Buttonwood Investment Policy Committee Update – March 13

Jon McGraw • Mar 13, 2020

Because we are emotional beings we tend to get caught up in the moment and not to see what looks obvious in hindsight. Squirrel ! Take the collapse of the tech bubble from 2000-2003 and mortgage meltdown in 2007-2009. Everyone loved everything, until they didn’t.

While our Buttonwood Investment Policy Committee (IPC) is very human, we try to separate the emotion from the logic. We have a process and a plan. We position assets proactively based upon our view of where we are in the economic / business cycle, and each of our clients unique needs. In these days of computer trading and algorithms it is very difficult wait until something happens before re-positioning investment assets as the markets are moving faster than ever.

So we take a more logical approach. As the risks to the economy, and thus the markets, increase we decrease investment risk. Over the last year or so, we have been slowly de-risking: Our focus being to participate but defend. Before 2020 started, we had reduced risk in our bond investments by trimming exposure to riskier, lower rated bonds. We had shifted our overweight in stock investments from growth stocks to value stocks; companies with cleaner balance sheets, stronger earnings and higher dividends. We removed direct exposure to Oil and Real Estate, which tend to underperform as the economy is slowing. (If you would like to dig deeper, Fidelity has a good overview about business cycles.) This week we took another step and reduced our exposure to foreign currency and foreign bonds. Like other recent sales, the proceeds from this sale will be added to money market.

We also take a technical view of the stock market, allowing us to make shorter term tactical decisions: When to invest cash and when to hold cash. In December we increased our allocation to cash and began to hold year end distributions, dividends and interest rather than reinvesting.

We had a plan, and each of these business cycle and tactical adjustments has had a positive impact by protecting assets as the stock markets around the world have declined.

An ever-changing dynamic… Up one day and down the next!

These days, markets seem to be moving on three data points: Coronavirus headlines, the oil and interest rate collapse, and what fiscal stimulus government and/or central banks will be implementing. There are likely more concerns yet to reach the headlines: Challenges to State and Local tax collections and thus the municipal bond markets, etc.
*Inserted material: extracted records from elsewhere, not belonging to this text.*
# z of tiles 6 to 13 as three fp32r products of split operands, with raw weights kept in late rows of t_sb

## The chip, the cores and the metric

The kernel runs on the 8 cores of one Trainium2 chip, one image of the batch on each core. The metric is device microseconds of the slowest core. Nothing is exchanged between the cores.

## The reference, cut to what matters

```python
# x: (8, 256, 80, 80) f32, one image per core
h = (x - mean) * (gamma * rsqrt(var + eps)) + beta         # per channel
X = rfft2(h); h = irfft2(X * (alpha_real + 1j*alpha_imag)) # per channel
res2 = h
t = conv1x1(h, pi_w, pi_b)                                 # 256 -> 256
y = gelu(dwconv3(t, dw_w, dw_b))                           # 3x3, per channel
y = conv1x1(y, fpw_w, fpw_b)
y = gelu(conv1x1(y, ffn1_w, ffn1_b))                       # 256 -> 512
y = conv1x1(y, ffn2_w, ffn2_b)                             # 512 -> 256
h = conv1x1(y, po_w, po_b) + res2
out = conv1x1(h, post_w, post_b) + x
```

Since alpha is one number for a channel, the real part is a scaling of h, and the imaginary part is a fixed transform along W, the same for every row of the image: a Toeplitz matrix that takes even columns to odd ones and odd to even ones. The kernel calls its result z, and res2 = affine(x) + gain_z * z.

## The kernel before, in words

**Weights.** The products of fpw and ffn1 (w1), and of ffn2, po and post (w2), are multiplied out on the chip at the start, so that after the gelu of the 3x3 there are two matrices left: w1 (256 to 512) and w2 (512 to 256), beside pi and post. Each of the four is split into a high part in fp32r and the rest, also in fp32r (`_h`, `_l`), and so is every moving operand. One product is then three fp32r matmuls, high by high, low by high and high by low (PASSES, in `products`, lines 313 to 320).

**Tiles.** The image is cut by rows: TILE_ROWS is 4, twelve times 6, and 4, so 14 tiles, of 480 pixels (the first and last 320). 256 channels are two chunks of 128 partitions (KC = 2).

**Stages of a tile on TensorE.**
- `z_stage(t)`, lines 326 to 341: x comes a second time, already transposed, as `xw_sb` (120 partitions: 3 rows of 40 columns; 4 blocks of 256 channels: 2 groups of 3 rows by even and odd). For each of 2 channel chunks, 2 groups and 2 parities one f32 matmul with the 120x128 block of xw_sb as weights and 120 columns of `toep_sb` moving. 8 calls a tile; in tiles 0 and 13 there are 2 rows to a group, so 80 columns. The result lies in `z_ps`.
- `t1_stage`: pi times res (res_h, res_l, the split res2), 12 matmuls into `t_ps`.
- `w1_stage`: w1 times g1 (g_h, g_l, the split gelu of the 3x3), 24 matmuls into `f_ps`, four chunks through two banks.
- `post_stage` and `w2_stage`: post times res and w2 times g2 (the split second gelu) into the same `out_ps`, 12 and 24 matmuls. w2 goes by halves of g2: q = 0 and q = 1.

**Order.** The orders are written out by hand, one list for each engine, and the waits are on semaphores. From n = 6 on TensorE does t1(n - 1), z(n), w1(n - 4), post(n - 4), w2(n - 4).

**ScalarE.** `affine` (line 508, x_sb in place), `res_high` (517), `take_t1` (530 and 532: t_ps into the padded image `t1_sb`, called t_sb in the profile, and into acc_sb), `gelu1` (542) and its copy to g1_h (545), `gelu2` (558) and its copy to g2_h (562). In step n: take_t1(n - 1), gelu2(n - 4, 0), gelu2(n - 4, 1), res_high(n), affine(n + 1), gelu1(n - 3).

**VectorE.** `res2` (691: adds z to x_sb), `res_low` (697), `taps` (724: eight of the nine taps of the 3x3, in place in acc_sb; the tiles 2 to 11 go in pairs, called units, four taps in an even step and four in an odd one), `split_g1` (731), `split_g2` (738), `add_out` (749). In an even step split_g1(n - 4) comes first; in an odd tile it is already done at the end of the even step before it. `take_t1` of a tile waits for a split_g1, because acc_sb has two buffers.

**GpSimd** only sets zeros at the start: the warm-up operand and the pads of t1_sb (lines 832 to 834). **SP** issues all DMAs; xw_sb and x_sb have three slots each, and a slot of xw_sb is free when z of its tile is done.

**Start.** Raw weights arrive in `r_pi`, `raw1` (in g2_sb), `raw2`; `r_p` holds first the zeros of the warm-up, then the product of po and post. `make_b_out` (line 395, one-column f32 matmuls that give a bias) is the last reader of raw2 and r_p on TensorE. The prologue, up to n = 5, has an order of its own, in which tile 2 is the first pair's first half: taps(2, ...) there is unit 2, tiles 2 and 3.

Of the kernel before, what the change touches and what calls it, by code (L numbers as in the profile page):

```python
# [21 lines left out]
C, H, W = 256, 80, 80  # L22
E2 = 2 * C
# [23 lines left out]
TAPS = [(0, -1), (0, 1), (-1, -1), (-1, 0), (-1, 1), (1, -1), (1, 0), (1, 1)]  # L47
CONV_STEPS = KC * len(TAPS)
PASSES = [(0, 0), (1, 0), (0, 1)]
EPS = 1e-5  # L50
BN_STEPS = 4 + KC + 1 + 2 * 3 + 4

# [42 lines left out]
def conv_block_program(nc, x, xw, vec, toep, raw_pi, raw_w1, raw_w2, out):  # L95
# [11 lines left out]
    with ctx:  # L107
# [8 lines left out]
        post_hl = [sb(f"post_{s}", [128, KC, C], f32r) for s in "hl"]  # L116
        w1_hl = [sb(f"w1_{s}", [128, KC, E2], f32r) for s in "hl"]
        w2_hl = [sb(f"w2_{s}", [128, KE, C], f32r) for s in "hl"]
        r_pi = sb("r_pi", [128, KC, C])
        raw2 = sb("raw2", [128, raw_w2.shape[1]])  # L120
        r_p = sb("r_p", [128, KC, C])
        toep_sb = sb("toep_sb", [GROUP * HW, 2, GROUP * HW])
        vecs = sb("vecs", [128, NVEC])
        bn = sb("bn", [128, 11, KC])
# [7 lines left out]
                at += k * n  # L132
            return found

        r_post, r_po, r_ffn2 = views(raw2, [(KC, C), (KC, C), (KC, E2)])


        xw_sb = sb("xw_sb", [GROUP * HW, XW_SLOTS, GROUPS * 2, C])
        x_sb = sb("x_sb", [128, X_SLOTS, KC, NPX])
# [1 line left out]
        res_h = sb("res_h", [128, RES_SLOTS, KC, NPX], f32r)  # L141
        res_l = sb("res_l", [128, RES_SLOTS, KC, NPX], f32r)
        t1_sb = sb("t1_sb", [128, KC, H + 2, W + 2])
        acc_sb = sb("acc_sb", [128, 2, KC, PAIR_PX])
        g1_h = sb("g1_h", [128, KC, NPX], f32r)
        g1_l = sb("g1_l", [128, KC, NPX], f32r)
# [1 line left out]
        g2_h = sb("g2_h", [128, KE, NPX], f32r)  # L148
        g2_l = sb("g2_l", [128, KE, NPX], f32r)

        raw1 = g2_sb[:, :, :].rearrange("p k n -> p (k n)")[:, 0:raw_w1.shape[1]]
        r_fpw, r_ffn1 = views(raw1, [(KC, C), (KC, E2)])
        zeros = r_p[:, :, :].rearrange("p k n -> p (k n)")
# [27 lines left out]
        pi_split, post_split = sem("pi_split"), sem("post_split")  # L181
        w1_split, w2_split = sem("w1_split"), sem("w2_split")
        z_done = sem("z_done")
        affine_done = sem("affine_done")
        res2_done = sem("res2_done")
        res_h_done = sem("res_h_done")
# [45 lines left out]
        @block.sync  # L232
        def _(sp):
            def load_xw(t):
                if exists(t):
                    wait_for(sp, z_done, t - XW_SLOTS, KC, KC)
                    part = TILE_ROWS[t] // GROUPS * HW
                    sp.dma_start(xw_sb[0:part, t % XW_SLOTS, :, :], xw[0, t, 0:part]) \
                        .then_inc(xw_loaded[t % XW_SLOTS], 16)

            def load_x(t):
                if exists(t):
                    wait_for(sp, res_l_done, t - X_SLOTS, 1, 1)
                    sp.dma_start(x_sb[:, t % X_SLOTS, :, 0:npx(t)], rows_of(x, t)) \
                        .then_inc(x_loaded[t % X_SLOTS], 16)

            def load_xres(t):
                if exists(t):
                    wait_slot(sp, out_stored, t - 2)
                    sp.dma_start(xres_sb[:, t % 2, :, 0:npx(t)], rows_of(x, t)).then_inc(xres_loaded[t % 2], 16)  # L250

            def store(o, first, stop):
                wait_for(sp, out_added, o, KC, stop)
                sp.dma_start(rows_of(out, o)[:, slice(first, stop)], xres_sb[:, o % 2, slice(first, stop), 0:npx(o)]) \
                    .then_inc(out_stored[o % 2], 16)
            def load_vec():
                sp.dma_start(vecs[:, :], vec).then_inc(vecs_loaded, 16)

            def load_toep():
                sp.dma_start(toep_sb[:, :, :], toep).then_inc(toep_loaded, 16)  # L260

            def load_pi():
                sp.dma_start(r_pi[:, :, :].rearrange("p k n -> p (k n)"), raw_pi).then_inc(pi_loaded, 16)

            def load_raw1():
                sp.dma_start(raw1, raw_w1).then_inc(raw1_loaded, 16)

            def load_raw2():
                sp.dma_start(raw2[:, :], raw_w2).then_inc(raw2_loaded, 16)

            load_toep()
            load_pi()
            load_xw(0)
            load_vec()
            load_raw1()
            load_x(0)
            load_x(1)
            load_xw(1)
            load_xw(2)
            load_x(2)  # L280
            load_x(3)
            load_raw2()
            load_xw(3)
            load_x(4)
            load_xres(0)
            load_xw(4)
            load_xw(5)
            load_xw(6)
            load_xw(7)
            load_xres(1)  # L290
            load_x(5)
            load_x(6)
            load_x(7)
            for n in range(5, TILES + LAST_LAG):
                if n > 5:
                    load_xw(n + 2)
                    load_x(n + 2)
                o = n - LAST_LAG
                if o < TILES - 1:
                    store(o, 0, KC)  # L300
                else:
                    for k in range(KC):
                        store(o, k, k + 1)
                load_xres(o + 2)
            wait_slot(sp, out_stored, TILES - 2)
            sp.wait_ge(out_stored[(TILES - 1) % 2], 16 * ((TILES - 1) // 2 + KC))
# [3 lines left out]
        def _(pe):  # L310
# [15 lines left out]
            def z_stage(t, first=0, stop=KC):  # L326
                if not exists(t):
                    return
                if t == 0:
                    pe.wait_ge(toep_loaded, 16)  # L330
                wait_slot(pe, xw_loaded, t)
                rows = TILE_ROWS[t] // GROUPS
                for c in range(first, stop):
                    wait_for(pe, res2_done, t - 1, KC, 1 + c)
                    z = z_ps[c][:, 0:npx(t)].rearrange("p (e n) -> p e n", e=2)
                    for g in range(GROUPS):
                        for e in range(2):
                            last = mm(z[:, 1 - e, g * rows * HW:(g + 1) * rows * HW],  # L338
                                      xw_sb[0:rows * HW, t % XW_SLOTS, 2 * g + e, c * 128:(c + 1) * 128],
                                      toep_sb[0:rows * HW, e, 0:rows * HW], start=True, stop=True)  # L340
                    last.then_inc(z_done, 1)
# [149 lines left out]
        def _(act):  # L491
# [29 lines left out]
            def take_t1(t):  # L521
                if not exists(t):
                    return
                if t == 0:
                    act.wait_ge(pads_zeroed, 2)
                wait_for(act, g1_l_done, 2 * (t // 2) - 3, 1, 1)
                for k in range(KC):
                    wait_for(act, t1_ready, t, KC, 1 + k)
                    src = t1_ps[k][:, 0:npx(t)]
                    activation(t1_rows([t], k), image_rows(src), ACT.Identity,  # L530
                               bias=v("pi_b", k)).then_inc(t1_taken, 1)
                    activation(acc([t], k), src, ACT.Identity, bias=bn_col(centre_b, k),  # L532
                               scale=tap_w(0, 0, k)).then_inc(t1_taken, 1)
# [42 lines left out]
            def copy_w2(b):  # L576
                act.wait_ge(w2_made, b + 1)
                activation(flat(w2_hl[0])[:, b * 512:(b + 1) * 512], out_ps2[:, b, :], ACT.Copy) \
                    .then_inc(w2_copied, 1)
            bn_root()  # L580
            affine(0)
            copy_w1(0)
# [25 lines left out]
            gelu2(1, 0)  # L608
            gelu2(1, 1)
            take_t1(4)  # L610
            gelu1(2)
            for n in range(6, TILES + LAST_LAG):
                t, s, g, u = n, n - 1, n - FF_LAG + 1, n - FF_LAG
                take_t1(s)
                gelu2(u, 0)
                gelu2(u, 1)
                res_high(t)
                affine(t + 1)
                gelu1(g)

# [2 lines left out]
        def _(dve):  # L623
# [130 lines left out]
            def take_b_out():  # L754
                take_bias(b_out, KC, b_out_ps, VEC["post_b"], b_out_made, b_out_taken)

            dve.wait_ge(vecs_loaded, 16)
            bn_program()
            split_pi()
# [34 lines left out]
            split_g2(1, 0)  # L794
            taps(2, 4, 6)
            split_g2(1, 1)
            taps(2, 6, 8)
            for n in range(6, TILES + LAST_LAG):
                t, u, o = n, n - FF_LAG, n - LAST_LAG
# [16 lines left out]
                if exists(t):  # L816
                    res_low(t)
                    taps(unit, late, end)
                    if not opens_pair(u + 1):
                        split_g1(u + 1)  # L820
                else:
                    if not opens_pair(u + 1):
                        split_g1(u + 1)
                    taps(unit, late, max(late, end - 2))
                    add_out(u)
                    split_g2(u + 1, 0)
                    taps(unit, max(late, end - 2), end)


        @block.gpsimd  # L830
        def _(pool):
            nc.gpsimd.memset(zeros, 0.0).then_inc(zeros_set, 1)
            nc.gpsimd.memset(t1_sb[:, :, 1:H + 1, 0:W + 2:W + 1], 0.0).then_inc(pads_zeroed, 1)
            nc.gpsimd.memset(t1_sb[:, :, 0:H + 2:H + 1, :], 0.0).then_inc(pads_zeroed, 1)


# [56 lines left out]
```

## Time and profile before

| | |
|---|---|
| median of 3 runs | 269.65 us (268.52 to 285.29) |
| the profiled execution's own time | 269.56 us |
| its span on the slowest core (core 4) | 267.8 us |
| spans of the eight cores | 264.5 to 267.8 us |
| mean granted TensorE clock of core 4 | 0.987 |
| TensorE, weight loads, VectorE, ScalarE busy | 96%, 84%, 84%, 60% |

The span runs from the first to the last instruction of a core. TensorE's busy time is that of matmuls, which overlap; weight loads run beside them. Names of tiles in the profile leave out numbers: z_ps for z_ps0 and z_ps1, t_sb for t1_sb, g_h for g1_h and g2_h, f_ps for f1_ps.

The average bear market removes about 36% from the S&P 500 and lasts for about seven months, according to Dow Jones Market Data. For perspective, the S&P 500 is down about 25% since February 20 th . It will be interesting to see if this will be an ‘average’ event.

To parrot our previous posts, we believe the consumer remains the key to continued growth for the US economy. Early in March we made the comment, “If the consumer reacts to coronavirus as if it is a short-term problem; and continues spending, we believe it’s possible for the stock markets and economy to rebound. If however, the consumer views coronavirus as a life changing event, this could lead to the next recession.”

As time continues to progress, it seems to us, the consumer is losing the ability to control whether or not to spend (and keep the economy going.) Entire countries are now closed for businesses, and every day more events, conferences and meetings are being canceled. On the surface this doesn’t look good, but there are positives. Interest rates are at record lows and providing an opportunity for debt/mortgage refinance, the low price of oil is reducing the cost of fuel (assuming we are going anywhere) and if the consumer can’t go out, delivery and online shopping are real alternatives.

While looking somewhat neurotic in the short term, the investment markets are fairly efficient at positioning for the future. The forecast of lower or no growth means sideways markets – where this started. The forecast for negative growth (recession) often means negative returns. We think it’s probable economies like China, Germany and Italy will officially register 2 quarters of negative GDP growth, triggering an official recession. It’s also possible we could see the same here in the US if enough of us stay home. If we do stay home, and as the seemingly 3-month coronavirus trend ends, we will likely have extra money in our bank accounts which could lead to a much shorter and milder recession than we saw in 2008-2009.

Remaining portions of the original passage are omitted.